=== Begin Enclosure ===

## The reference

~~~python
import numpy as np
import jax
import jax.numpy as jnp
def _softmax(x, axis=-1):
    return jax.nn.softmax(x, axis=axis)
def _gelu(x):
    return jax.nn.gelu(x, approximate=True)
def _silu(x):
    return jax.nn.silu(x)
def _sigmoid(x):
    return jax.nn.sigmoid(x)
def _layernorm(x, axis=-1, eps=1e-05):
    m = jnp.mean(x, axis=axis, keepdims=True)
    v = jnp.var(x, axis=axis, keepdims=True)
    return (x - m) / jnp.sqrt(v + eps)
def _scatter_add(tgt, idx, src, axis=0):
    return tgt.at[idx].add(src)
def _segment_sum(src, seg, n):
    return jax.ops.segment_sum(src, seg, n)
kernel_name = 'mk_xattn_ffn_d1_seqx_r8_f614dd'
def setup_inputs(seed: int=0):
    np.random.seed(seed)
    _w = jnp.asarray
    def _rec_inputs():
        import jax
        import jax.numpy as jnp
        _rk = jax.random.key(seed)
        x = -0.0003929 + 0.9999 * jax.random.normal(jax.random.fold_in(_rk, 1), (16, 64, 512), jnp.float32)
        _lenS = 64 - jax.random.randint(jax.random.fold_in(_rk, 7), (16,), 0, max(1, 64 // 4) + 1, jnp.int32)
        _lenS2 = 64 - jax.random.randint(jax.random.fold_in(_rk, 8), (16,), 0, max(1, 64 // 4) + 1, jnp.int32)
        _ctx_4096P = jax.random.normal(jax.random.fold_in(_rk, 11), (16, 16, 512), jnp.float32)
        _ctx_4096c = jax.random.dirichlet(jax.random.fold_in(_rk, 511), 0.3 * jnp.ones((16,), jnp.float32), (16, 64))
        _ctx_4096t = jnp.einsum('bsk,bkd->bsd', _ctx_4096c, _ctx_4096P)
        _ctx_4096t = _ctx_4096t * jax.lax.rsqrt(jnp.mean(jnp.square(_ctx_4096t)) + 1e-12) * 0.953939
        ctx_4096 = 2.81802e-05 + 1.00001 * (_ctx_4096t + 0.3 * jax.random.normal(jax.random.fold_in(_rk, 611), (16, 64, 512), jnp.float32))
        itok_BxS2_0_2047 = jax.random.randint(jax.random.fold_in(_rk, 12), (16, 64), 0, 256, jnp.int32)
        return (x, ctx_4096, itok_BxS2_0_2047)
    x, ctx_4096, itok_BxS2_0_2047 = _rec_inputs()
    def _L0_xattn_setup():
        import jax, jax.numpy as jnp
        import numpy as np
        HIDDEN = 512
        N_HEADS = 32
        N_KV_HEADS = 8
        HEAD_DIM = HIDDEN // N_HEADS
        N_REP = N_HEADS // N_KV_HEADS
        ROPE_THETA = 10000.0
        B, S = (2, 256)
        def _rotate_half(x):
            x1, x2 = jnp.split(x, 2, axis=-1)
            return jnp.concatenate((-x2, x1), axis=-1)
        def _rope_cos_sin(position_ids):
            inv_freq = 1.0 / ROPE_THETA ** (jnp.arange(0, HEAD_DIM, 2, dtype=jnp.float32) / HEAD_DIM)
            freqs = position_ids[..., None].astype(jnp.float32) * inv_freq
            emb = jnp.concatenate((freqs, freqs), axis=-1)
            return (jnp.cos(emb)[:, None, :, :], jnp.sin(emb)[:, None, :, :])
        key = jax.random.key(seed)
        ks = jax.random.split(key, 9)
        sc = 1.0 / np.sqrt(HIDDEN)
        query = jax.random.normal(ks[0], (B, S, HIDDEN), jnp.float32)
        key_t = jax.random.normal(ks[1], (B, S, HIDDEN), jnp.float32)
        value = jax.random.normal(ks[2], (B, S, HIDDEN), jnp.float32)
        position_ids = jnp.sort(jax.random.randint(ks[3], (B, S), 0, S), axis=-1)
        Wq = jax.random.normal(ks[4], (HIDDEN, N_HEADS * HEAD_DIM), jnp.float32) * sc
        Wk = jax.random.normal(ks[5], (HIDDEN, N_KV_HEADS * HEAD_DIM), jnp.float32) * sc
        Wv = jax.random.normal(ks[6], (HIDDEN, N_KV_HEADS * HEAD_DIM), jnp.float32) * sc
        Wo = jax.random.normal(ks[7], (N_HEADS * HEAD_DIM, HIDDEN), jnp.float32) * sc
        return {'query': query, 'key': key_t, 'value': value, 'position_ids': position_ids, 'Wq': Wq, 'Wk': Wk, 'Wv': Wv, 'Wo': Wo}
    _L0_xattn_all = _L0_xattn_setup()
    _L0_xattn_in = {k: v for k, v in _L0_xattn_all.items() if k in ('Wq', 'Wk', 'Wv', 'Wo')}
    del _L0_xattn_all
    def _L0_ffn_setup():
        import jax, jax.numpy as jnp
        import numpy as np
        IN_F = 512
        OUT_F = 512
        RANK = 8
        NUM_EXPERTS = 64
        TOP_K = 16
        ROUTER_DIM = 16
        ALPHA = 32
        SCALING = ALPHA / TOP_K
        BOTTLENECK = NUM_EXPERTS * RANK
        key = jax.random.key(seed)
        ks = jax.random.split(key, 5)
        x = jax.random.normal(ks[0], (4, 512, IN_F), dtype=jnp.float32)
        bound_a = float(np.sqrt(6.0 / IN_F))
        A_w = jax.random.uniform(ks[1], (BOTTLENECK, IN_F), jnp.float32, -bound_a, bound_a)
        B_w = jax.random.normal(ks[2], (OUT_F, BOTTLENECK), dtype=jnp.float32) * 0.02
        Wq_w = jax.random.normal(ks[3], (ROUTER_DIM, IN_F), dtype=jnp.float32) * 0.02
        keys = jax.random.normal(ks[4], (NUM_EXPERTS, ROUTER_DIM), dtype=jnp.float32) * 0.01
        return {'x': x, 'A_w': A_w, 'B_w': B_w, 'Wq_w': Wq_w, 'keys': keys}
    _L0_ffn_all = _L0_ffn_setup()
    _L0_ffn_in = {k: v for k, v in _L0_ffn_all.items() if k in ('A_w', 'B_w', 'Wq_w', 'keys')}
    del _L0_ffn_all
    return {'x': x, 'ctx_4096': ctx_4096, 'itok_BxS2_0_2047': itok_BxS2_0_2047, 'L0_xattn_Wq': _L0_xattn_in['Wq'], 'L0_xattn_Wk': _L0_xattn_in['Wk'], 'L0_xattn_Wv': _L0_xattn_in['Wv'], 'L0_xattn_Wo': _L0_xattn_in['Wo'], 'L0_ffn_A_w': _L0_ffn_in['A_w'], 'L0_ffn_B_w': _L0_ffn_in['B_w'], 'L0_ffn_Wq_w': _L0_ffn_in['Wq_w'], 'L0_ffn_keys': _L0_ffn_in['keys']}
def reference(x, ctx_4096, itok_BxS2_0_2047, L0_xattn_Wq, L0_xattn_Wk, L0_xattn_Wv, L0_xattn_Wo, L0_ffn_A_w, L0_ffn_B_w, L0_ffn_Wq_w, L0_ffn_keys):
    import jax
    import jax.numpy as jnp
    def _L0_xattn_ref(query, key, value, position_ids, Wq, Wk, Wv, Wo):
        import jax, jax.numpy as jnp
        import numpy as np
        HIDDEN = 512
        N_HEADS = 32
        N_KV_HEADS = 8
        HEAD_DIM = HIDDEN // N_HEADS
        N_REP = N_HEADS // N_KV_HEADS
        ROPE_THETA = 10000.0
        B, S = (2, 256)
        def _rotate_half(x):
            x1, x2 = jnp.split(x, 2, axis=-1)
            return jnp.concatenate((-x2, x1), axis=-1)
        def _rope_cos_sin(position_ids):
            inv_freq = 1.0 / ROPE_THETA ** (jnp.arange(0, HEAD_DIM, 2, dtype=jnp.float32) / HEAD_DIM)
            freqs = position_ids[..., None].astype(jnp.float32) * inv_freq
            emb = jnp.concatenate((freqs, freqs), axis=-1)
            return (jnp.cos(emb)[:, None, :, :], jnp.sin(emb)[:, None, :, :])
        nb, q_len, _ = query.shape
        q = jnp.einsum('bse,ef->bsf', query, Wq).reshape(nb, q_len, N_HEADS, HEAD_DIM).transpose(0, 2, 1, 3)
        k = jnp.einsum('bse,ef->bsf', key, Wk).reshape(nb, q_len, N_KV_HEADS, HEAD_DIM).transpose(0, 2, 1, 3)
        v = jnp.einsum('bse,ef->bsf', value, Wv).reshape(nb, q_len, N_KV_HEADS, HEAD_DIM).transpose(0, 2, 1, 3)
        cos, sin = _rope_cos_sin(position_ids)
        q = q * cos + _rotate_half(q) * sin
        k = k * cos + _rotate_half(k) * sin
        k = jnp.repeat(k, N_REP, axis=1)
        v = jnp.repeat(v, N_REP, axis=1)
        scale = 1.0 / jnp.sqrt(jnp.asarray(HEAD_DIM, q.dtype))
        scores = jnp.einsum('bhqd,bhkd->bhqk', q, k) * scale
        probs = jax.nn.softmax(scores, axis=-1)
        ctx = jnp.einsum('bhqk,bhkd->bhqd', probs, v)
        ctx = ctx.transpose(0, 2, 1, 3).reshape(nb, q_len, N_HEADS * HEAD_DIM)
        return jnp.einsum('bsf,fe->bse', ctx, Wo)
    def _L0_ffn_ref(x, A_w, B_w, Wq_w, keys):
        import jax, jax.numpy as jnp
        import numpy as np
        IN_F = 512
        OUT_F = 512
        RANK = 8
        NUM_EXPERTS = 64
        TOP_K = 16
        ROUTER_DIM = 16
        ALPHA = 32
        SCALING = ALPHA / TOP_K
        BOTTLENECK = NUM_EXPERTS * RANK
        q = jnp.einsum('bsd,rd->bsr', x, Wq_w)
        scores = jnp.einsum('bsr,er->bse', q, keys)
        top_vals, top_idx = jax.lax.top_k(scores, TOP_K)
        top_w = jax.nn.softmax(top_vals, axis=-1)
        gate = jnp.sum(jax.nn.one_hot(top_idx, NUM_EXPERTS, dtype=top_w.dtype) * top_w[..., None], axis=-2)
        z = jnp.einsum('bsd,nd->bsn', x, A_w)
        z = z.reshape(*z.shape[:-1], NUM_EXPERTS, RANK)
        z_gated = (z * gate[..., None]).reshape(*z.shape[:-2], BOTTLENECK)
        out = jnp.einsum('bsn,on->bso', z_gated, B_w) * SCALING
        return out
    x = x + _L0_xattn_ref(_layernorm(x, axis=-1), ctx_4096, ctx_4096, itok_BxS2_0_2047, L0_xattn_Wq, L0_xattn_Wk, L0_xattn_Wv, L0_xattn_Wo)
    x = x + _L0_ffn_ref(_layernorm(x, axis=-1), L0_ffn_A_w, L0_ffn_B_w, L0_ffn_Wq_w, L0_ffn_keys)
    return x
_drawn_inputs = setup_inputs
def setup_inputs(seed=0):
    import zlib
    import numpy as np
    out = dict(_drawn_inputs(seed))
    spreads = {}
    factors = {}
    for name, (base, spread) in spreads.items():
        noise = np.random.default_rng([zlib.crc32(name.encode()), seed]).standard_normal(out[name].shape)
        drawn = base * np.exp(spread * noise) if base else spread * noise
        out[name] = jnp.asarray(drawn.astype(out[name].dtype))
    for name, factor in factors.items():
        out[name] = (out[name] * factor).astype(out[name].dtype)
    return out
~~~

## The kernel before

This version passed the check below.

=== End Enclosure ===

* Task details: Write out again, exactly, the lines from the one holding "for name, (base, spread)" through the end of the listing, with both ends included.

* Final answer:
    for name, (base, spread) in spreads.items():
        noise = np.random.default_rng([zlib.crc32(name.encode()), seed]).standard_normal(out[name].shape)
        drawn = base * np.exp(spread * noise) if base else spread * noise
        out[name] = jnp.asarray(drawn.astype(out[name].dtype))
    for name, factor in factors.items():
        out[name] = (out[name] * factor).astype(out[name].dtype)
    return out
~~~

## The kernel before

This version passed the check below.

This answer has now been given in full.